#### [Listed entries]
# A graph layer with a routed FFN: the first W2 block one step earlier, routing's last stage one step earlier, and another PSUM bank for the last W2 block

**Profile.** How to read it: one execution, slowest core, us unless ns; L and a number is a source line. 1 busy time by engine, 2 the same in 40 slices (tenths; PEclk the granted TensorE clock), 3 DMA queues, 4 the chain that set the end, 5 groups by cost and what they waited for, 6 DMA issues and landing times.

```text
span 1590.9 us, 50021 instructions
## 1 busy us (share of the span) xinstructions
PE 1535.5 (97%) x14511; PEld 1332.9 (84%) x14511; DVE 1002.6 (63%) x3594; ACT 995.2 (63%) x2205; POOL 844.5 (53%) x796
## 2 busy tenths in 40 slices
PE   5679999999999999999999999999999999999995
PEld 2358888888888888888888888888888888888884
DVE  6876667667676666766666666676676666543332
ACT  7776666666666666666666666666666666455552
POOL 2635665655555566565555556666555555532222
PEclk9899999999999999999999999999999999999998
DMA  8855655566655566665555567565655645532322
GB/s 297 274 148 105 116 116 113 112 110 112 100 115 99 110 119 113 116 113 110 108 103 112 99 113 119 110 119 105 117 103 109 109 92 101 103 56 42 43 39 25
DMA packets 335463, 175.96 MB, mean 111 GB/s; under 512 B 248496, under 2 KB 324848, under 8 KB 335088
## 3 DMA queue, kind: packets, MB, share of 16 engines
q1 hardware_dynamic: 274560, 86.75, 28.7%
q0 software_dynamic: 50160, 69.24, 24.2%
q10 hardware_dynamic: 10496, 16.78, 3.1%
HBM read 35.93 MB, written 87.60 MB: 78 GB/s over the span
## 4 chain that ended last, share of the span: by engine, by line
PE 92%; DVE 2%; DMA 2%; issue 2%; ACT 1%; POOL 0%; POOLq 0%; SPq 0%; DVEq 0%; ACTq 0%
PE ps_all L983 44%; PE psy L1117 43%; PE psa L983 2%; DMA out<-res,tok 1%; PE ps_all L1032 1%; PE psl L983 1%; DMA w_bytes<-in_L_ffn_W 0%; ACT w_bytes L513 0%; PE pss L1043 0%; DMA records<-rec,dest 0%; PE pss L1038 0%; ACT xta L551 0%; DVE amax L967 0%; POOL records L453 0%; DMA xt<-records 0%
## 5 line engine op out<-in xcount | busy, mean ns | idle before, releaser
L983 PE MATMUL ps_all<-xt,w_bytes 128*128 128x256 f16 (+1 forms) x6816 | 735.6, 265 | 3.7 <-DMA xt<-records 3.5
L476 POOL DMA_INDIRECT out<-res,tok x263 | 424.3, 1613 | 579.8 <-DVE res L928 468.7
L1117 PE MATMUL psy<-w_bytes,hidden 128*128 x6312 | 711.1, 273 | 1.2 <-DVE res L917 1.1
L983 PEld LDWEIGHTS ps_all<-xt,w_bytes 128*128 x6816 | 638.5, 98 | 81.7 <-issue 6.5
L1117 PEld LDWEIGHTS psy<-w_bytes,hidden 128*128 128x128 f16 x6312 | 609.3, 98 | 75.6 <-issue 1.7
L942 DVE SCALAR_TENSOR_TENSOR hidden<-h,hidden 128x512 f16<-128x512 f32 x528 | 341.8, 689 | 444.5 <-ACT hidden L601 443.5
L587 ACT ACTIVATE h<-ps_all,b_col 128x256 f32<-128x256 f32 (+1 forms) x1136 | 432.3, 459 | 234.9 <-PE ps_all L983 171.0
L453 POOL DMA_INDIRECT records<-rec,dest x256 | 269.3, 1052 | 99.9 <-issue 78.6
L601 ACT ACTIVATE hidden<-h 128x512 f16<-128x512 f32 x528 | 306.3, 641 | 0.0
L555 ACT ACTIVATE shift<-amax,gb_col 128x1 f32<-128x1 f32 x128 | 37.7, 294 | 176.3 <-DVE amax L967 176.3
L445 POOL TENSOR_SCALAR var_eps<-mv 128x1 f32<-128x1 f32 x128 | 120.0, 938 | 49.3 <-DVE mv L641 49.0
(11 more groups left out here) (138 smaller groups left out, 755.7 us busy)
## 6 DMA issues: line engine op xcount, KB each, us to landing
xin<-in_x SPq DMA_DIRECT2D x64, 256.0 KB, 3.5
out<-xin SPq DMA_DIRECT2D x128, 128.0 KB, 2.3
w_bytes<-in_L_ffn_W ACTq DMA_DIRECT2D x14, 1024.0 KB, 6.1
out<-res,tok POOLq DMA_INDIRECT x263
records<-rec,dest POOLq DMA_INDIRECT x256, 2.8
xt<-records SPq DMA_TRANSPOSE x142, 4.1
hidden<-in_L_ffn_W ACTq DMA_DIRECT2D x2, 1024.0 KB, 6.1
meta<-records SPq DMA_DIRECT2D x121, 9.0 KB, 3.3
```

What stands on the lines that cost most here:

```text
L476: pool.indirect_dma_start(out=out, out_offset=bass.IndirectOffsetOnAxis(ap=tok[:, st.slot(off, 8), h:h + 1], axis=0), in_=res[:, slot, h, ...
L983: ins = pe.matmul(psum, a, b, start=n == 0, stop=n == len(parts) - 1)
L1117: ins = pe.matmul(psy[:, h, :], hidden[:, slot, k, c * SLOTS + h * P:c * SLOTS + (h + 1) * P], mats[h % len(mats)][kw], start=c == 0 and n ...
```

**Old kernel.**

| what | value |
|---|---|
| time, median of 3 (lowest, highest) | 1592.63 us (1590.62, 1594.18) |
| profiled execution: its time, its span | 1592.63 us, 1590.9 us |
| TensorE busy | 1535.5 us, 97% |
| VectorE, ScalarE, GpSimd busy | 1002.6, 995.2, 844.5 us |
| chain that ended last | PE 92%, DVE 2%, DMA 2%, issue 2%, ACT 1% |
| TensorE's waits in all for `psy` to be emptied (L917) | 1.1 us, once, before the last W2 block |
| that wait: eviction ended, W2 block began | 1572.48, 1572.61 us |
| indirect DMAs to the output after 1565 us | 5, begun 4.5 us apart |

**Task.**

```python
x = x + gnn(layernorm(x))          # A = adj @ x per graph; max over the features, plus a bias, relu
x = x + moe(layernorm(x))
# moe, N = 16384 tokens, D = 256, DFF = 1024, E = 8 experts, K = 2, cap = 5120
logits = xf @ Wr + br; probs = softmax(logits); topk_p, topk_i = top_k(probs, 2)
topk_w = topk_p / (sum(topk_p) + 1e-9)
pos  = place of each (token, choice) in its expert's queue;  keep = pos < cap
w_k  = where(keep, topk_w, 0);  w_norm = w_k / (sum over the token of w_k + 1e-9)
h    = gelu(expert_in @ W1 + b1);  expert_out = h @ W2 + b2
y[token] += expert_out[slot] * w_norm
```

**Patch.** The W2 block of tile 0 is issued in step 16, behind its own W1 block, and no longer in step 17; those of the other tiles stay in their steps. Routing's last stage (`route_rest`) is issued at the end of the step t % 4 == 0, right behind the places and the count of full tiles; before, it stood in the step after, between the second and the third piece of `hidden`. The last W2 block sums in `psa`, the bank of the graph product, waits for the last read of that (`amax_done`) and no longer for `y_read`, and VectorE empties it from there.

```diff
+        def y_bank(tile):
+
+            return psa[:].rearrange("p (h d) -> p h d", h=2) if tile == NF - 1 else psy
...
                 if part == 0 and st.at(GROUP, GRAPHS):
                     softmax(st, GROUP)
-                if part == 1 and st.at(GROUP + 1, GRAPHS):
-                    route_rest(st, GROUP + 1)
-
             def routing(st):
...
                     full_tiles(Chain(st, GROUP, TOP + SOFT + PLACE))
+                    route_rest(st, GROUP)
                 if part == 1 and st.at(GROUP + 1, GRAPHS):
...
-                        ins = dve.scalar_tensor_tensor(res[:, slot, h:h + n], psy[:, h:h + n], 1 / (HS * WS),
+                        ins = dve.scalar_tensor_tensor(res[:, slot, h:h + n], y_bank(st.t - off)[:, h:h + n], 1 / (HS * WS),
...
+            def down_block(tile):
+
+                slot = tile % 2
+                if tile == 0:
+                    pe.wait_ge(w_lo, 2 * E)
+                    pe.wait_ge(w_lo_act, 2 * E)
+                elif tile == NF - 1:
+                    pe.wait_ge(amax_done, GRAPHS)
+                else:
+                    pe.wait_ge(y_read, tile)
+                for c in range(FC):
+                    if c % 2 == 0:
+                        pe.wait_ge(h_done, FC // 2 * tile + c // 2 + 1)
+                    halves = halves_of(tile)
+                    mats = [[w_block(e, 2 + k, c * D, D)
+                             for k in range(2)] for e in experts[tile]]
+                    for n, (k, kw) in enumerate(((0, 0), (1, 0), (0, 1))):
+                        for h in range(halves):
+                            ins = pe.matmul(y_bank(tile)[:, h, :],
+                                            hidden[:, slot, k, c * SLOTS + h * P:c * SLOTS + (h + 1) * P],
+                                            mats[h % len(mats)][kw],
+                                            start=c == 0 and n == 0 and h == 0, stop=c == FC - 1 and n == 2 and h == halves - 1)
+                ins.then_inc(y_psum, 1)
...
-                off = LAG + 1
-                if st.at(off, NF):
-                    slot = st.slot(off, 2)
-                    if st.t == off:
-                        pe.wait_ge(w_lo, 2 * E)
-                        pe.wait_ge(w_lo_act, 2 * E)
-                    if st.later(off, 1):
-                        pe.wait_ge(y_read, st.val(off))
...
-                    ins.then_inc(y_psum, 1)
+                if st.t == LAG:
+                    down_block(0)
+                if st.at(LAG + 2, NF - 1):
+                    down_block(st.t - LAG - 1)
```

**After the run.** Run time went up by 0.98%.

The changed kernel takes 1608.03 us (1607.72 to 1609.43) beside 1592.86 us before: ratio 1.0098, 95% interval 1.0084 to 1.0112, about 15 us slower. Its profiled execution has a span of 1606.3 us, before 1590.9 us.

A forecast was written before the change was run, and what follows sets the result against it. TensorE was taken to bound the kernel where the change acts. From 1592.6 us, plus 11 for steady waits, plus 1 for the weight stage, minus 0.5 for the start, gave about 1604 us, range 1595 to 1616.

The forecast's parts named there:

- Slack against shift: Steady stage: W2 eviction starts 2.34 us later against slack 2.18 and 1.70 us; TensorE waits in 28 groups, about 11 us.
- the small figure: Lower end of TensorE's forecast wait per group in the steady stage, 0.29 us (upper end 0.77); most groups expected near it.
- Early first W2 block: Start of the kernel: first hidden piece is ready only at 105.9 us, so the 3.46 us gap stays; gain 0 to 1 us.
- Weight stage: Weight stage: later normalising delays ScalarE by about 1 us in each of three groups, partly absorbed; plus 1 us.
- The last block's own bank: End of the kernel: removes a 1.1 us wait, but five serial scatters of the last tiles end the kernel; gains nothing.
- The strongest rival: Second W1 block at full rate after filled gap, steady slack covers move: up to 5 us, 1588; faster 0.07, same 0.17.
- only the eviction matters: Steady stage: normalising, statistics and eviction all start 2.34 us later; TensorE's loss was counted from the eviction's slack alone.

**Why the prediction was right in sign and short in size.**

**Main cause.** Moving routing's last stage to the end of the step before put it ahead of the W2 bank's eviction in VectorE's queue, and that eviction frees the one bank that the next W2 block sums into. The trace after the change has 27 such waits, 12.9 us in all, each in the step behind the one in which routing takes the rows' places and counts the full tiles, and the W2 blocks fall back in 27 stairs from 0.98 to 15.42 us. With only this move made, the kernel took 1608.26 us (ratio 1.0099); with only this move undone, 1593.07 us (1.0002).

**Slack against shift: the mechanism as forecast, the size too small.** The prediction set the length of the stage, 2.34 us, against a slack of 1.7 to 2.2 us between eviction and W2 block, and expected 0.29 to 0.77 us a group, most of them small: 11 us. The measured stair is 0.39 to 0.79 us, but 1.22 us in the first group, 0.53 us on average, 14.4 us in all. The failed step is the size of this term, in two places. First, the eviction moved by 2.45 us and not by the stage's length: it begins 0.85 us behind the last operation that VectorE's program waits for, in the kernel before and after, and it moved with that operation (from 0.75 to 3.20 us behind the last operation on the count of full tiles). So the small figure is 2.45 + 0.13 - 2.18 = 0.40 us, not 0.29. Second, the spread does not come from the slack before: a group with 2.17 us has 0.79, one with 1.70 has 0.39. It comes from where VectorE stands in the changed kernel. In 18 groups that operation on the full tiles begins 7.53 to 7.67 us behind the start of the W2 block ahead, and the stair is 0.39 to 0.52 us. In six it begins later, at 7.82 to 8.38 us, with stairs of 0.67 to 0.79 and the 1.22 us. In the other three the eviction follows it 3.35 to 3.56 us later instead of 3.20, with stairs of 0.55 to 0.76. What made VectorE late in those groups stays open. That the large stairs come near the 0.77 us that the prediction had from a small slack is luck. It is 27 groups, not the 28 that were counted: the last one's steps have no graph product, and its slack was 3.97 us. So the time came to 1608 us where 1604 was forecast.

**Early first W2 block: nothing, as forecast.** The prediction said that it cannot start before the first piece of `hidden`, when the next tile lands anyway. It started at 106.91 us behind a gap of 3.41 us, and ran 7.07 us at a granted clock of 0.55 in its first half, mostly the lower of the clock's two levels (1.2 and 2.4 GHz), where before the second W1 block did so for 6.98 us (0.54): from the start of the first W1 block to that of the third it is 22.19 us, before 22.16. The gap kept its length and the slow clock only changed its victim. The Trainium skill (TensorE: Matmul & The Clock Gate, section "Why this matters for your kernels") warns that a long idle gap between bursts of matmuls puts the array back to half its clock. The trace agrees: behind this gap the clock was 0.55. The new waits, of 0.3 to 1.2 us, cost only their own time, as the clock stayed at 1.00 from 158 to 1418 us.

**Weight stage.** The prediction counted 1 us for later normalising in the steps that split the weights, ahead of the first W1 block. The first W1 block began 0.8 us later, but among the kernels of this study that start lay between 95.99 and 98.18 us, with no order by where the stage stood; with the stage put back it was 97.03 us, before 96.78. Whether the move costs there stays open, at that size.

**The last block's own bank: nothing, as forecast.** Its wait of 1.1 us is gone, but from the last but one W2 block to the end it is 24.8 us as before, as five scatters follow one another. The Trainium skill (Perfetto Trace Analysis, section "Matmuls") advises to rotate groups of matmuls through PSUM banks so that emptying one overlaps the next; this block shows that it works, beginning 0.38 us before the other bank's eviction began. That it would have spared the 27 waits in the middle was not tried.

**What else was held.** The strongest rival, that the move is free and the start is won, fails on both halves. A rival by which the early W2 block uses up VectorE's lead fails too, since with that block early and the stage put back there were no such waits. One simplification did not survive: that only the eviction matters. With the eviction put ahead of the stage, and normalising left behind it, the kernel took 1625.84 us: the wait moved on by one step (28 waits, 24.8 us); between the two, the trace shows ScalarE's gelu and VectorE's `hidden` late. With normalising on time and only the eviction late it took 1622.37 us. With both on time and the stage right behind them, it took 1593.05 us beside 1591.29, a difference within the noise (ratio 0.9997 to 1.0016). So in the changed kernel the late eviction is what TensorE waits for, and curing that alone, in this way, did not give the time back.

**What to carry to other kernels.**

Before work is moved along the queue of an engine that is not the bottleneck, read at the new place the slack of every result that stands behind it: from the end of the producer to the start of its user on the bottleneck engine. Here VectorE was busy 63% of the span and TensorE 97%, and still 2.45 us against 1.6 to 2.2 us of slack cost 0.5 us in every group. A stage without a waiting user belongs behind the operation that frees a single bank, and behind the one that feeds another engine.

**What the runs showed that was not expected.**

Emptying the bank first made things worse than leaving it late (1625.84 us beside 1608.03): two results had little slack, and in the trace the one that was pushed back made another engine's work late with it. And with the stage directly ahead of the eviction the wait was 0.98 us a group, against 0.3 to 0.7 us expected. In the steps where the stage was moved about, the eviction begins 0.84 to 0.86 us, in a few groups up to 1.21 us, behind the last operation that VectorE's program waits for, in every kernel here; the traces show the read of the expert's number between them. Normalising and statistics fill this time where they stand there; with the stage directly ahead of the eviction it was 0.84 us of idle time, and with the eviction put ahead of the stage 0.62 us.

#### [Description of the task]
Among the lines of the material, find those that hold the word "ended" and copy them.

#### [Reply]
## 4 chain that ended last, share of the span: by engine, by line
| chain that ended last | PE 92%, DVE 2%, DMA 2%, issue 2%, ACT 1% |
| that wait: eviction ended, W2 block began | 1572.48, 1572.61 us |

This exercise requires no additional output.